Every one of these posts is at most a footnote to the excellent Doctor Who scholarship of Phil Sandifer. He’s posted a discussion of The Time of the Doctor among the community surrounding his own website. One of his major themes is the tension between epic styles of storytelling (the drive to make a story bigger and mythic in its presentation and content) and the exploration of strange worlds and stories as ordinary people. Steven Moffat has a tendency to craft stories in these epic terms, but he also understands that the strength of Doctor Who rests in the small scales: ordinary people becoming extraordinary.
This is the literal definition of Clara’s arc in her first season. The trick is that we see the extraordinary elements of Clara’s activity before understanding that she has always been a regular young woman. Her strength of character is ordinary, and it’s the condition of her becoming remarkable when life with the Doctor gives her a chance. Facing the Doctor’s death (and the end of the show, no challenge more epic), Clara saves him not through some epic intervention, but through an ordinary activity.
She faces the Time Lords through the crack in the universe, and pleads with them to help him. She speaks with the same sadness that her grandmother did talking of her deceased husband. If there’s a chance to save the life of someone you love, then you take that chance.
|So raise a glass to Peter Capaldi.|
And the tragedy of Clara’s story in this episode is that Smith’s final monologue passes over her. Karen Gillan’s cameo as Amy Pond ultimately overshadows Clara’s presence in Smith’s regeneration scene. While Clara is the emotional and narrative heart of the story, and the key force that saves the Doctor’s life, her importance is overwritten by Smith’s Doctor’s vision of Amy.

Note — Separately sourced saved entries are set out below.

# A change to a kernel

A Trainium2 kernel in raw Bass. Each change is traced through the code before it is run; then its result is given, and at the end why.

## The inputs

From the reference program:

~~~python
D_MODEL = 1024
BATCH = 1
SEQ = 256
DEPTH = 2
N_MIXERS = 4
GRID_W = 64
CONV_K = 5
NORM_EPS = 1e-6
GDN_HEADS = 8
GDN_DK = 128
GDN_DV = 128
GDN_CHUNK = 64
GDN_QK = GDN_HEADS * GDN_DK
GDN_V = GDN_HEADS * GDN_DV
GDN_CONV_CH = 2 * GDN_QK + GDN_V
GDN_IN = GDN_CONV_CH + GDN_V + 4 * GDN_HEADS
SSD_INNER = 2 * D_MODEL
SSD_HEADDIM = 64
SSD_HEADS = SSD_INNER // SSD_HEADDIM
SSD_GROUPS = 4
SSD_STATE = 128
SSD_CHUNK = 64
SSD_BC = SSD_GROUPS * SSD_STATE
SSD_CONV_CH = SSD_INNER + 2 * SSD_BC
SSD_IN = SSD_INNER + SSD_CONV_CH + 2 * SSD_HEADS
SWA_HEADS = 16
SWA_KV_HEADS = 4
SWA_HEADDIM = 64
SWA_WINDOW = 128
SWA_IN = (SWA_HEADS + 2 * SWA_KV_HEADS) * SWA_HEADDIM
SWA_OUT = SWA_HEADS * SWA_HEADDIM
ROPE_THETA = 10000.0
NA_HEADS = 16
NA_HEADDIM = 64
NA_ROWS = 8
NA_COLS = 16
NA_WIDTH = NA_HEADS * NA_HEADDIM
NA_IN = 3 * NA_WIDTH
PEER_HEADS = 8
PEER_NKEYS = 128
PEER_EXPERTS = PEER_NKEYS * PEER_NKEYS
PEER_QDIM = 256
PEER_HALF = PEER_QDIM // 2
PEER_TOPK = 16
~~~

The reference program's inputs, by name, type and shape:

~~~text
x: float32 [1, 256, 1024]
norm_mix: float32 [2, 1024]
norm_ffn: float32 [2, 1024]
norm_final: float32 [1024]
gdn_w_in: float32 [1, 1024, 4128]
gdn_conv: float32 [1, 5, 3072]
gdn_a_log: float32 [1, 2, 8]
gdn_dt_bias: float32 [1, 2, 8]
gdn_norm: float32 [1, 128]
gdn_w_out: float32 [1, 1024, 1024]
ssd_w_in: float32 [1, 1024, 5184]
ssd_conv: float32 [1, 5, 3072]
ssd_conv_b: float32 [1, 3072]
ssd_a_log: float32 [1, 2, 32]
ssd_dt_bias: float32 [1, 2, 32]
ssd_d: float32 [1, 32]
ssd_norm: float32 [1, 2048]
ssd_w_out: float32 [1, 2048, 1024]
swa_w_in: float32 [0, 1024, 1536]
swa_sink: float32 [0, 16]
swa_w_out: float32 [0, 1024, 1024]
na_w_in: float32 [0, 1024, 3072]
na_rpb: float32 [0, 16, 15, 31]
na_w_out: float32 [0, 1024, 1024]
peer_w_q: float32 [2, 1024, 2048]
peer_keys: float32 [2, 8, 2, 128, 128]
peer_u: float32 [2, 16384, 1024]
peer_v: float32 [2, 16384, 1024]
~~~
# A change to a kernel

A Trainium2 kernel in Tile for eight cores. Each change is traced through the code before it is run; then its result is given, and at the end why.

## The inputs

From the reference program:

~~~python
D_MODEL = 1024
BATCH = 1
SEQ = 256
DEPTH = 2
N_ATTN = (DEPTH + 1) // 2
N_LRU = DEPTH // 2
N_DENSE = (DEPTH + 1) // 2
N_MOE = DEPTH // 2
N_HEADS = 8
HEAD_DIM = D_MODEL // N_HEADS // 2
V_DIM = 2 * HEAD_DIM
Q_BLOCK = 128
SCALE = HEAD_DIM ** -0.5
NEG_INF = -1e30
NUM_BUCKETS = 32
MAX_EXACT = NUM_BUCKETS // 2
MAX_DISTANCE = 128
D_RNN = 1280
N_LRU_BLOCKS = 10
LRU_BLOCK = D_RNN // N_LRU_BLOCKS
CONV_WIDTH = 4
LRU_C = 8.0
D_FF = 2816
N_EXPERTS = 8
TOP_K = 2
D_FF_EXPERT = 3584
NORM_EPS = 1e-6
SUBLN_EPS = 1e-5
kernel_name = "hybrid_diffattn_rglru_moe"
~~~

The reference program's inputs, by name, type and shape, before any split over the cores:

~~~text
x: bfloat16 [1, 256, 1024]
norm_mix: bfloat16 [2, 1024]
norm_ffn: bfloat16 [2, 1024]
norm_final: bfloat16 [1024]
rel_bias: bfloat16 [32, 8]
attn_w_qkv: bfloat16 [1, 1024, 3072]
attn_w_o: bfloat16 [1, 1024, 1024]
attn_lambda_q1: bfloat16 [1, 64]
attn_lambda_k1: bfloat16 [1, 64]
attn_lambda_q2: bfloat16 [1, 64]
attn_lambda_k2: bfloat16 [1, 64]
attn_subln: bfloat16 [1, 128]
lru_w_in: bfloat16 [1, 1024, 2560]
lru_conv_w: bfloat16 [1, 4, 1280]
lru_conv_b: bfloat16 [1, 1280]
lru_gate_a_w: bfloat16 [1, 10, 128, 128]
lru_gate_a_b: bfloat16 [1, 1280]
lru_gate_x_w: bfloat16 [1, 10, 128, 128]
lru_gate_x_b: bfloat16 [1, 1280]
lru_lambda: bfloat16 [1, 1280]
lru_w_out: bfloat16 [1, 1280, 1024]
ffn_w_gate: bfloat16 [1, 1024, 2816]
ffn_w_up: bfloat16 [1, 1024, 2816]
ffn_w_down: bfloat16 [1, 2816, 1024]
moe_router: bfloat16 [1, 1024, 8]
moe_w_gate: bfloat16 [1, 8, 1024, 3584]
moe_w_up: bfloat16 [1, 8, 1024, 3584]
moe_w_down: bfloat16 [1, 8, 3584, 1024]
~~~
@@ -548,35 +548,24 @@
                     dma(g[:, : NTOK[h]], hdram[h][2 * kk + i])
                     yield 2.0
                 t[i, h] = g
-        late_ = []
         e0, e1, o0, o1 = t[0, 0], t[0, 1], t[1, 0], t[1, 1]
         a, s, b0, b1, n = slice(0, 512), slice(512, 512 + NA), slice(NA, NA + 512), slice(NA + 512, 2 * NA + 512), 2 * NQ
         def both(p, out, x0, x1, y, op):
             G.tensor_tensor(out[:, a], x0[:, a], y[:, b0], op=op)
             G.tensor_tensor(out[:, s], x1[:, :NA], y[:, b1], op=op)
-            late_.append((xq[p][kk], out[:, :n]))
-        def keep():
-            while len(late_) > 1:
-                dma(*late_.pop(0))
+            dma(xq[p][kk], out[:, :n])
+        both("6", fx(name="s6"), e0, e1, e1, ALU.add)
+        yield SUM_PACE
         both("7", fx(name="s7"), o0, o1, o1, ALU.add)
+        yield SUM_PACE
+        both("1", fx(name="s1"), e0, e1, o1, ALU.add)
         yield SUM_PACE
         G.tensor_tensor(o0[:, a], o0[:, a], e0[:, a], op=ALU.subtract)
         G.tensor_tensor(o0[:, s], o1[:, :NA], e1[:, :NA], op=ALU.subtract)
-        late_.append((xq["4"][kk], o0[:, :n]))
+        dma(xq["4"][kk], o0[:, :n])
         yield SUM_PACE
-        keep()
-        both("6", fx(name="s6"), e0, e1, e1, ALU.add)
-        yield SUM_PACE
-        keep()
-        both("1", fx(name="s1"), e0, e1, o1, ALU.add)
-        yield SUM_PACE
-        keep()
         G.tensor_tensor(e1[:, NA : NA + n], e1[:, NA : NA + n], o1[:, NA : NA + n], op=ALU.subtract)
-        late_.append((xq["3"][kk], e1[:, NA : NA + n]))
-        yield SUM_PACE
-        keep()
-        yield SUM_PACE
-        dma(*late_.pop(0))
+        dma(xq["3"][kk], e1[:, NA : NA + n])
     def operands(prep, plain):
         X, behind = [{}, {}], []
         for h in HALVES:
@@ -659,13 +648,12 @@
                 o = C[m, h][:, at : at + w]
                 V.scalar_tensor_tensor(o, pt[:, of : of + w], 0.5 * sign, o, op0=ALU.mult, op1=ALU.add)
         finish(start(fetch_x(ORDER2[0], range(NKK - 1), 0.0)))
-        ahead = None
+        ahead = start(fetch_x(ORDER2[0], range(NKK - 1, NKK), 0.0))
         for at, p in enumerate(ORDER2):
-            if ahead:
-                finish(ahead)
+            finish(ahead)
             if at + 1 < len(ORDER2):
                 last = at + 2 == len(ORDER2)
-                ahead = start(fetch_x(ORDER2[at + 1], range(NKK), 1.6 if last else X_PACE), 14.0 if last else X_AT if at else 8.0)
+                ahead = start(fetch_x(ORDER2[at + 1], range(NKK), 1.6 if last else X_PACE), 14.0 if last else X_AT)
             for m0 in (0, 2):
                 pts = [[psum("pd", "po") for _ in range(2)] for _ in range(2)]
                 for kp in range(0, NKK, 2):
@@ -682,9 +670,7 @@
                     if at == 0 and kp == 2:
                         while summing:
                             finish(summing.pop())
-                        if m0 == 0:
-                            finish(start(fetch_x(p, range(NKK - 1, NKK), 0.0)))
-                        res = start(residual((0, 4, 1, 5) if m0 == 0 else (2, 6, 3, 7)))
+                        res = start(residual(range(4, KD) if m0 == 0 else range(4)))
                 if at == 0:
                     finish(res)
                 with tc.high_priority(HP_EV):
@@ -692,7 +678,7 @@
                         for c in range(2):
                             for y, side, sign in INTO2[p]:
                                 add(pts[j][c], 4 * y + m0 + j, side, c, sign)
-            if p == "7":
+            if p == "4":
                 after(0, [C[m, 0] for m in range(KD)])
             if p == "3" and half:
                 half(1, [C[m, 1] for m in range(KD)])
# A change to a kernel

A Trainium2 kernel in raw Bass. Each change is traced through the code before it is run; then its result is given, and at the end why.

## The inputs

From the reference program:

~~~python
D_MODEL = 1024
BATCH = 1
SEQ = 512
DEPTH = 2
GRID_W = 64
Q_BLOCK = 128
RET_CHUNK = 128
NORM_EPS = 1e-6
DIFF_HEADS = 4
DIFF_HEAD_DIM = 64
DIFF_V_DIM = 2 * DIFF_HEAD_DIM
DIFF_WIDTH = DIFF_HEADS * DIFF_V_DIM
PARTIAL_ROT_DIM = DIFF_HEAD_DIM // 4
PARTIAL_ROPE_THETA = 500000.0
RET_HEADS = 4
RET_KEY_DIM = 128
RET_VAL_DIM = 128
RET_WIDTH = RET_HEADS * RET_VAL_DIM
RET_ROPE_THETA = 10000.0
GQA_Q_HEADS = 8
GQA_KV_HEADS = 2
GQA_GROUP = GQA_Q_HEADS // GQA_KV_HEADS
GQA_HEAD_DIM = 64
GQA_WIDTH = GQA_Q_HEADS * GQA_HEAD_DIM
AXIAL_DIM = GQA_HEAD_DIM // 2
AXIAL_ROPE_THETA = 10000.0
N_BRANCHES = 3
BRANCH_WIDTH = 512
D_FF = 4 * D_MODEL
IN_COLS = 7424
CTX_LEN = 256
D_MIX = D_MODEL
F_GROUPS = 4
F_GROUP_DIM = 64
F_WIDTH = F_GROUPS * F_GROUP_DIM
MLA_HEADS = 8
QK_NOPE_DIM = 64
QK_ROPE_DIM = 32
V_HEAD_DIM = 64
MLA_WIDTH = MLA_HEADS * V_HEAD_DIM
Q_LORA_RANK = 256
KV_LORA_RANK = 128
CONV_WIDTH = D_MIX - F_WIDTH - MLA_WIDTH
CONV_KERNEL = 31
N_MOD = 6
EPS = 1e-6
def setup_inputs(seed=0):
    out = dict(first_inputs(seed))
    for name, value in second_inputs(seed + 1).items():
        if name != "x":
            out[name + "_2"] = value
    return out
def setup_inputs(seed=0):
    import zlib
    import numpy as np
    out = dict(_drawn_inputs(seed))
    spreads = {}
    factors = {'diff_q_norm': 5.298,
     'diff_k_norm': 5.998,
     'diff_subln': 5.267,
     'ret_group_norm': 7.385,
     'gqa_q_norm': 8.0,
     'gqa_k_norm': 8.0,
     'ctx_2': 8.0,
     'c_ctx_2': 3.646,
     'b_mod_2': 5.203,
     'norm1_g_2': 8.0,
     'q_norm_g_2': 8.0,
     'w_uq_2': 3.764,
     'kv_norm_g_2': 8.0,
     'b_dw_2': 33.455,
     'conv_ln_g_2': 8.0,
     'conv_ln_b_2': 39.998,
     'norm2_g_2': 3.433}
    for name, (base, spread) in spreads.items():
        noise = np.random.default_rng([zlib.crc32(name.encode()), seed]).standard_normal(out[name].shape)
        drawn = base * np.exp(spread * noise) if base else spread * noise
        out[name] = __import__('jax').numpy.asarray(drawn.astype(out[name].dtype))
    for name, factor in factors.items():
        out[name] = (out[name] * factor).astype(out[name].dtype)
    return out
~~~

If Doctor Who has any sense of justice for its characters, the relationship of Clara with Peter Capaldi’s Doctor will develop a similar importance, if only to reflect what Clara has done as a character for the show. But that gravity will only create a similar effect as Amy did on Smith’s Doctor, or that Rose did on Tennant’s Doctor. When Capaldi regenerates, Clara may overshadow the present companions of that period. This is, for me, the most serious problem in characterization that Doctor Who faces in its modern era, the narrative gravity of “the first face that this face saw.”